The Shine the Light on Woman Abuse Campaign was initiated seven years ago by the London (Ontario) Abused Women’s Shelter by encouraging local residents and business owners to decorate with or display the colour purple through the month of November. The campaign was initiated in the tri-counties for the first time this year by the Tri-Counties Women’s Center, SHYFT Youth Services and Juniper House.

“My hope is that this light will be a reminder for us to remember those 14 young who lost their lives and were killed and more importantly to be an inspiration for women in the community who are currently or have in the past experienced abuse,” said Reid, adding the light also lets victims of abuse “know that the community can come together, and work together and that we all truly want to be able to provide them with support.”

 

A Dec. 7 vigil was held in Shelburne to draw attention to the issue of violence against women.
A Dec. 7 vigil was held in Shelburne to draw attention to the issue of violence against women.

 

SHELBURNE VIGIL

 

A Dec. 7 vigil was held in Shelburne, aimed at giving a voice to all women who have been silenced by domestic violence and other types of violence.

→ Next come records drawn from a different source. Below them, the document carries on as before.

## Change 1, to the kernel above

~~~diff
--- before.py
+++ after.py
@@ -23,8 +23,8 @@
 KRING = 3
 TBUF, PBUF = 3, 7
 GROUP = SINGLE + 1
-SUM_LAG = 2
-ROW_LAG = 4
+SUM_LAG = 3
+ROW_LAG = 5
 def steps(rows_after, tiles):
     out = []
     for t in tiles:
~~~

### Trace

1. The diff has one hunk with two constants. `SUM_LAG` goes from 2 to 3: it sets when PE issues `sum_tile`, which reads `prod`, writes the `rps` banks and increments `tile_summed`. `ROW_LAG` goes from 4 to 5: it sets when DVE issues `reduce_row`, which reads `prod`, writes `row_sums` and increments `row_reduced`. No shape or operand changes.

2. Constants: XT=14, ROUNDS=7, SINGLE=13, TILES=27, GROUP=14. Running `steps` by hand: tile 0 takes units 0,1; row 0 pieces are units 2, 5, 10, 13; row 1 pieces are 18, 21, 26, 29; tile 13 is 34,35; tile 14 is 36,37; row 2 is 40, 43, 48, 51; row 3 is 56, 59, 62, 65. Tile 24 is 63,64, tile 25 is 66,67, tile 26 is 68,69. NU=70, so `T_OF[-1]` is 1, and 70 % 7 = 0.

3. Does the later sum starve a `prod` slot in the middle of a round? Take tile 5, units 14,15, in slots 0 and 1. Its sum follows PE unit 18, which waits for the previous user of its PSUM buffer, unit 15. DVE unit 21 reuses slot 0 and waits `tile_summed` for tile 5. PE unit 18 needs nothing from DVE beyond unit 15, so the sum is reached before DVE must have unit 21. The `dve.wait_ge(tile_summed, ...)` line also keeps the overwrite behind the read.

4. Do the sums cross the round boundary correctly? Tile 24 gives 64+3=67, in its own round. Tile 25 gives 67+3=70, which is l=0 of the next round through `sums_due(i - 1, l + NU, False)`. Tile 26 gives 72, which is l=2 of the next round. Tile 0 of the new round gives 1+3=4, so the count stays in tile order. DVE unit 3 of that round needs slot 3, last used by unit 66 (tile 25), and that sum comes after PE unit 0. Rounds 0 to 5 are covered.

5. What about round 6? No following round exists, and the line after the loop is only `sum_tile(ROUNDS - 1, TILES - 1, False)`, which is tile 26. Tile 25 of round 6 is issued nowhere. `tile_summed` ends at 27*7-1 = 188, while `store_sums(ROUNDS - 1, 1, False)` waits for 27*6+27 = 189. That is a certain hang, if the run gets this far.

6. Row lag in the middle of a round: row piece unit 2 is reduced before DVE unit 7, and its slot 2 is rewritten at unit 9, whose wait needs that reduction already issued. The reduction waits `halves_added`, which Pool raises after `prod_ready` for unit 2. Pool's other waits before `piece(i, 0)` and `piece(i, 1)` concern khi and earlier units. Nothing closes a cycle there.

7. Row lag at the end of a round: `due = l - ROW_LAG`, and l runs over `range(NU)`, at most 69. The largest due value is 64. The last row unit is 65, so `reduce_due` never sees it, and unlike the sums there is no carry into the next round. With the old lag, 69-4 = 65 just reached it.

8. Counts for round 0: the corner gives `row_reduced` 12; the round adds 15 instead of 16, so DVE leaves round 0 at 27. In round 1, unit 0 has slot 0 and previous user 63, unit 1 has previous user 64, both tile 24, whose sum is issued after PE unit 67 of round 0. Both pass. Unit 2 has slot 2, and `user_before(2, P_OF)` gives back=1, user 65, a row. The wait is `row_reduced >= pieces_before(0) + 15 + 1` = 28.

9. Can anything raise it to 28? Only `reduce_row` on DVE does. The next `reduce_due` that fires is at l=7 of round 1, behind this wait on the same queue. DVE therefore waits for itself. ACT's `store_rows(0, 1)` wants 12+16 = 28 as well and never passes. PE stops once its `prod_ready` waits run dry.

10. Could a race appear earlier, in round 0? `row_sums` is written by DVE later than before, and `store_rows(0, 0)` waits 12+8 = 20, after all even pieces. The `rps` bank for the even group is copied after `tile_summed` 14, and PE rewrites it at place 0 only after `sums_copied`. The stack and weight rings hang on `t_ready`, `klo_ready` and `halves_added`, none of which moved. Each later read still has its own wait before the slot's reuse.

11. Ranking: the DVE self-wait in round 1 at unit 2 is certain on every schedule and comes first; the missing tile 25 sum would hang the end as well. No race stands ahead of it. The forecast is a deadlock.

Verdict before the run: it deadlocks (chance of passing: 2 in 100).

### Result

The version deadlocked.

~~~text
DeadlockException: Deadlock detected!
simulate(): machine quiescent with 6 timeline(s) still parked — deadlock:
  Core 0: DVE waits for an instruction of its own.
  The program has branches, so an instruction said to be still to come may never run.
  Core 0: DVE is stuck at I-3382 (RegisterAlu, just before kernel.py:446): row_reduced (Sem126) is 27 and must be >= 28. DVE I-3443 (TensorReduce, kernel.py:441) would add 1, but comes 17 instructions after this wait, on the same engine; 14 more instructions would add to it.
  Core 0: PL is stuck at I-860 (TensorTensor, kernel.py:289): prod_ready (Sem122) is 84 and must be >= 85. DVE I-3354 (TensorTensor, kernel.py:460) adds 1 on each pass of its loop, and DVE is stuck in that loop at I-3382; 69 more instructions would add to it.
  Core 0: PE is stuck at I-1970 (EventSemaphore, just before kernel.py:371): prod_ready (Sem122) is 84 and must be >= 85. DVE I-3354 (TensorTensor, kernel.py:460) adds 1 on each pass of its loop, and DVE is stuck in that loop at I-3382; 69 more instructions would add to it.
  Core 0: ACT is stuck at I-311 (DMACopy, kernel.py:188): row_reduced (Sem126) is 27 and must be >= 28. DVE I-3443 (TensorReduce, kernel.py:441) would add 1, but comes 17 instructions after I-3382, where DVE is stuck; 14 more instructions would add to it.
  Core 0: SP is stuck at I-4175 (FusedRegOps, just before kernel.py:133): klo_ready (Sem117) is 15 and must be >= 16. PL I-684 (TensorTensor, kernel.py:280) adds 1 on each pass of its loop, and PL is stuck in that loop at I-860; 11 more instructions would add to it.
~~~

The timing of the vigil, said organizers, was poignant – coinciding around the time that vigils were held throughout the country on Dec. 6 to commemorate the 14 women killed at École Polytechnique in Montreal in 1989. And it came at a time when much attention is being focused on sexual harassment and sexual abuse with many who have been victimized taking a stand and speaking out.

This vigil aimed to bring hope and healing, and to call for an end to all forms of violence against women and girls.

 

A Dec. 7 vigil was held in Shelburne to draw attention to the issue of violence against women.
A Dec. 7 vigil was held in Shelburne to draw attention to the issue of violence against women.

 

The Mother’s Union, Parish of Christ Church in Shelburne, which is sponsoring the event. The vigil also included Silent Witness Nova Scotia. The Society for Silent Witness Nova Scotia is a group of organizations and individuals who work together to give back the voices to those who have lost their lives to domestic violence. The society’s website notes that between 1990 and 2016, there were 51 women in Nova Scotia who lost their lives to violence at the hands of their intimate partners. The society has life-size red silhouettes representing the women whose lives were ended.

 

On average a woman dies every six days in Canada from domestic violence at the hands of someone they know.